__REQUIRED ACTION__: Show every line in the records below that contains the word "reproduces".
[[ GIVEN RECORDS, beginning ]]
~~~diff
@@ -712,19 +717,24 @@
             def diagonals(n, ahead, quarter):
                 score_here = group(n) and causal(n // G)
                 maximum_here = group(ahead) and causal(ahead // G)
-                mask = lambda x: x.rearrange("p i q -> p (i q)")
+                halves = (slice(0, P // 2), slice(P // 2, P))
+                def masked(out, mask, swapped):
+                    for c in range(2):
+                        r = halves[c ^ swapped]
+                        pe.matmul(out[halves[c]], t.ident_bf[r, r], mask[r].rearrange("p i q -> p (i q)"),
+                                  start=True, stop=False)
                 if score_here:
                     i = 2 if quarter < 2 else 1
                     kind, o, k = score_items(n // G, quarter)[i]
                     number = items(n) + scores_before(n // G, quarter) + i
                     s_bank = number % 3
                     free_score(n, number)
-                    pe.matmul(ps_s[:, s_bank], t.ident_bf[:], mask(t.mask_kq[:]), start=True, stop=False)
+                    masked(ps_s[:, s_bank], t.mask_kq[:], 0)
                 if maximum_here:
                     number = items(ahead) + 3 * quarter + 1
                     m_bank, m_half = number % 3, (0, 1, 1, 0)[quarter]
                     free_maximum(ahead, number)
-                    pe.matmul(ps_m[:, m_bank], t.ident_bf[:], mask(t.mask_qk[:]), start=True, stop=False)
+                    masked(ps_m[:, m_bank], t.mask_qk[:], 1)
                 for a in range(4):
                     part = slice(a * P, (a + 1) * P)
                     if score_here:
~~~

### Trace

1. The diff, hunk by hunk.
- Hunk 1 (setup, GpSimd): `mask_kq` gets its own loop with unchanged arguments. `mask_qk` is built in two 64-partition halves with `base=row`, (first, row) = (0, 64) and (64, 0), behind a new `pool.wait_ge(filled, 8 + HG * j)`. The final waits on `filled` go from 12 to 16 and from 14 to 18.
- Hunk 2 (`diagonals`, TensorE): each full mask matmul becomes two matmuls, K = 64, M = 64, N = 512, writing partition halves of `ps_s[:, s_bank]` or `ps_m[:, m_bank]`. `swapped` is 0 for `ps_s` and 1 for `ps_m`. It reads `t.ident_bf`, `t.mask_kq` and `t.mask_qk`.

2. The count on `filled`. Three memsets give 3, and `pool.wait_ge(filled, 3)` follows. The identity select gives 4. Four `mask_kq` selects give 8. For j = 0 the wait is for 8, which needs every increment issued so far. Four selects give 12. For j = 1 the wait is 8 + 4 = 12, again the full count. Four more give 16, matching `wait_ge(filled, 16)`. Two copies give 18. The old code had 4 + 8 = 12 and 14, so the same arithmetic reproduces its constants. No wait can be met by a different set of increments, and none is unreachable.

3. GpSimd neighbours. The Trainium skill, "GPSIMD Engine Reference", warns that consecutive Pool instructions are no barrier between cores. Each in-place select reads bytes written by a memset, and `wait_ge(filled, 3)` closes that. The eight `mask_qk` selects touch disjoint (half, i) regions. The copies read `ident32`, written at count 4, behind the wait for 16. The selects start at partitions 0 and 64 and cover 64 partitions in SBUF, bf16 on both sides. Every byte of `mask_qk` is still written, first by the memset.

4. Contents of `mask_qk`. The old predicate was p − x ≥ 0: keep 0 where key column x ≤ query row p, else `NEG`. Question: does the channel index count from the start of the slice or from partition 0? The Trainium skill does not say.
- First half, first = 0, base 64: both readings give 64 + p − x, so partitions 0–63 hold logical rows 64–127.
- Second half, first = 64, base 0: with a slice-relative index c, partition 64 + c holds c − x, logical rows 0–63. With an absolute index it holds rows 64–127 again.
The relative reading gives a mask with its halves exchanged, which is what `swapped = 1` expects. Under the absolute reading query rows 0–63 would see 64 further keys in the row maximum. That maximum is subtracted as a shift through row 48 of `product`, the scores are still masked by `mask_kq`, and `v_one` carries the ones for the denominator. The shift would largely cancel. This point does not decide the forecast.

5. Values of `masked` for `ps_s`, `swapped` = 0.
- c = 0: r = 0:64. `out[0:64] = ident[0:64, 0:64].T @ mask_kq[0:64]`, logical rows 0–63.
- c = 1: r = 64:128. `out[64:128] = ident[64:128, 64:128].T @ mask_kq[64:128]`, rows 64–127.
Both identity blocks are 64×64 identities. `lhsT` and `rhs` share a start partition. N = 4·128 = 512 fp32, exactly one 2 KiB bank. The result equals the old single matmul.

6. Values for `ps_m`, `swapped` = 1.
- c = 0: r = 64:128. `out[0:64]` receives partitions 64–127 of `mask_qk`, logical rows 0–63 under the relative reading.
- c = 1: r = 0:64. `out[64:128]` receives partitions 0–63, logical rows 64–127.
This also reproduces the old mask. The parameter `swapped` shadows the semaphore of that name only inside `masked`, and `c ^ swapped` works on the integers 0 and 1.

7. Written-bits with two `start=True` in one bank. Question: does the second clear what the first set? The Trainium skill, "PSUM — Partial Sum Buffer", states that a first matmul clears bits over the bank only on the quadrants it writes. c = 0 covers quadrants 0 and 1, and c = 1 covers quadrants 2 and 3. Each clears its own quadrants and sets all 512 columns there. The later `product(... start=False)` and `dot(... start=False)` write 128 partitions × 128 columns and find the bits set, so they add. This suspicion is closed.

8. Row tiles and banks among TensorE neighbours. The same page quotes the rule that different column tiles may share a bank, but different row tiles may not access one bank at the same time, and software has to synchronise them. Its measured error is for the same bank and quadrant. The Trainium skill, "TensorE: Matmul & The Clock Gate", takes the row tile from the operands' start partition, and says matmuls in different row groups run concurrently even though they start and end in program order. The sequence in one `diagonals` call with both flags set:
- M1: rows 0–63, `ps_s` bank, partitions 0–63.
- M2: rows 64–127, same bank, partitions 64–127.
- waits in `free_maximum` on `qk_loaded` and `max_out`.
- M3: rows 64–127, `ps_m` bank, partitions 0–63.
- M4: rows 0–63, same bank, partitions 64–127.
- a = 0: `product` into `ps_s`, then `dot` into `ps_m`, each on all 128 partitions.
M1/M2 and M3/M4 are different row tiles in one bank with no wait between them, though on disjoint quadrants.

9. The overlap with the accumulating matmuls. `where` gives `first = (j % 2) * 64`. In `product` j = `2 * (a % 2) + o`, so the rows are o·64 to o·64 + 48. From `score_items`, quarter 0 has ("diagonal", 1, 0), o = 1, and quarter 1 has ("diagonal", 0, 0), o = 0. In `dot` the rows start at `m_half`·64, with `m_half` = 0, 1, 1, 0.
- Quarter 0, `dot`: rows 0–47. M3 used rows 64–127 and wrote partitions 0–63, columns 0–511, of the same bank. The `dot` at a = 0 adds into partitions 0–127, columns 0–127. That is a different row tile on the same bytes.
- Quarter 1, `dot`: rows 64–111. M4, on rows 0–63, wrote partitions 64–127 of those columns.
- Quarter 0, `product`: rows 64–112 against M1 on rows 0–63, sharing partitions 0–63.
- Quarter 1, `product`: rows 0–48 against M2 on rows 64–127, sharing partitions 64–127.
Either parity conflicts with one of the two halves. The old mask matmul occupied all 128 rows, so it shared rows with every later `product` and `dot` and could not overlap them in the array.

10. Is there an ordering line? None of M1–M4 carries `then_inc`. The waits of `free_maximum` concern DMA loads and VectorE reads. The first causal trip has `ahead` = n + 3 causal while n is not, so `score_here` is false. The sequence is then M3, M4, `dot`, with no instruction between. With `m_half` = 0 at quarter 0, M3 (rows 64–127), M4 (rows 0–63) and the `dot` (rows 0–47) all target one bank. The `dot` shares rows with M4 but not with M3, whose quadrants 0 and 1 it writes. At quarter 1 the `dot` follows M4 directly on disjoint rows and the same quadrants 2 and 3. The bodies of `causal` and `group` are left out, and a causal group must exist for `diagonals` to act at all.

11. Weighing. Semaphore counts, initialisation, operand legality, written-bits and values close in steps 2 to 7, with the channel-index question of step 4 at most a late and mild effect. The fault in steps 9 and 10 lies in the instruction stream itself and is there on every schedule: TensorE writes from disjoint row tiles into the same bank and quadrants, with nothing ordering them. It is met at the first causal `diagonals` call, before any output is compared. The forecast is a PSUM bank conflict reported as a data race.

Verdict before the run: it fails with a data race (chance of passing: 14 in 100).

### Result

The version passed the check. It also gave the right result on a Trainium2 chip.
[[ GIVEN RECORDS, end ]]
__SOLVED EXERCISE__:
2. The count on `filled`. Three memsets give 3, and `pool.wait_ge(filled, 3)` follows. The identity select gives 4. Four `mask_kq` selects give 8. For j = 0 the wait is for 8, which needs every increment issued so far. Four selects give 12. For j = 1 the wait is 8 + 4 = 12, again the full count. Four more give 16, matching `wait_ge(filled, 16)`. Two copies give 18. The old code had 4 + 8 = 12 and 14, so the same arithmetic reproduces its constants. No wait can be met by a different set of increments, and none is unreachable.
This also reproduces the old mask. The parameter `swapped` shadows the semaphore of that name only inside `masked`, and `c ^ swapped` works on the integers 0 and 1.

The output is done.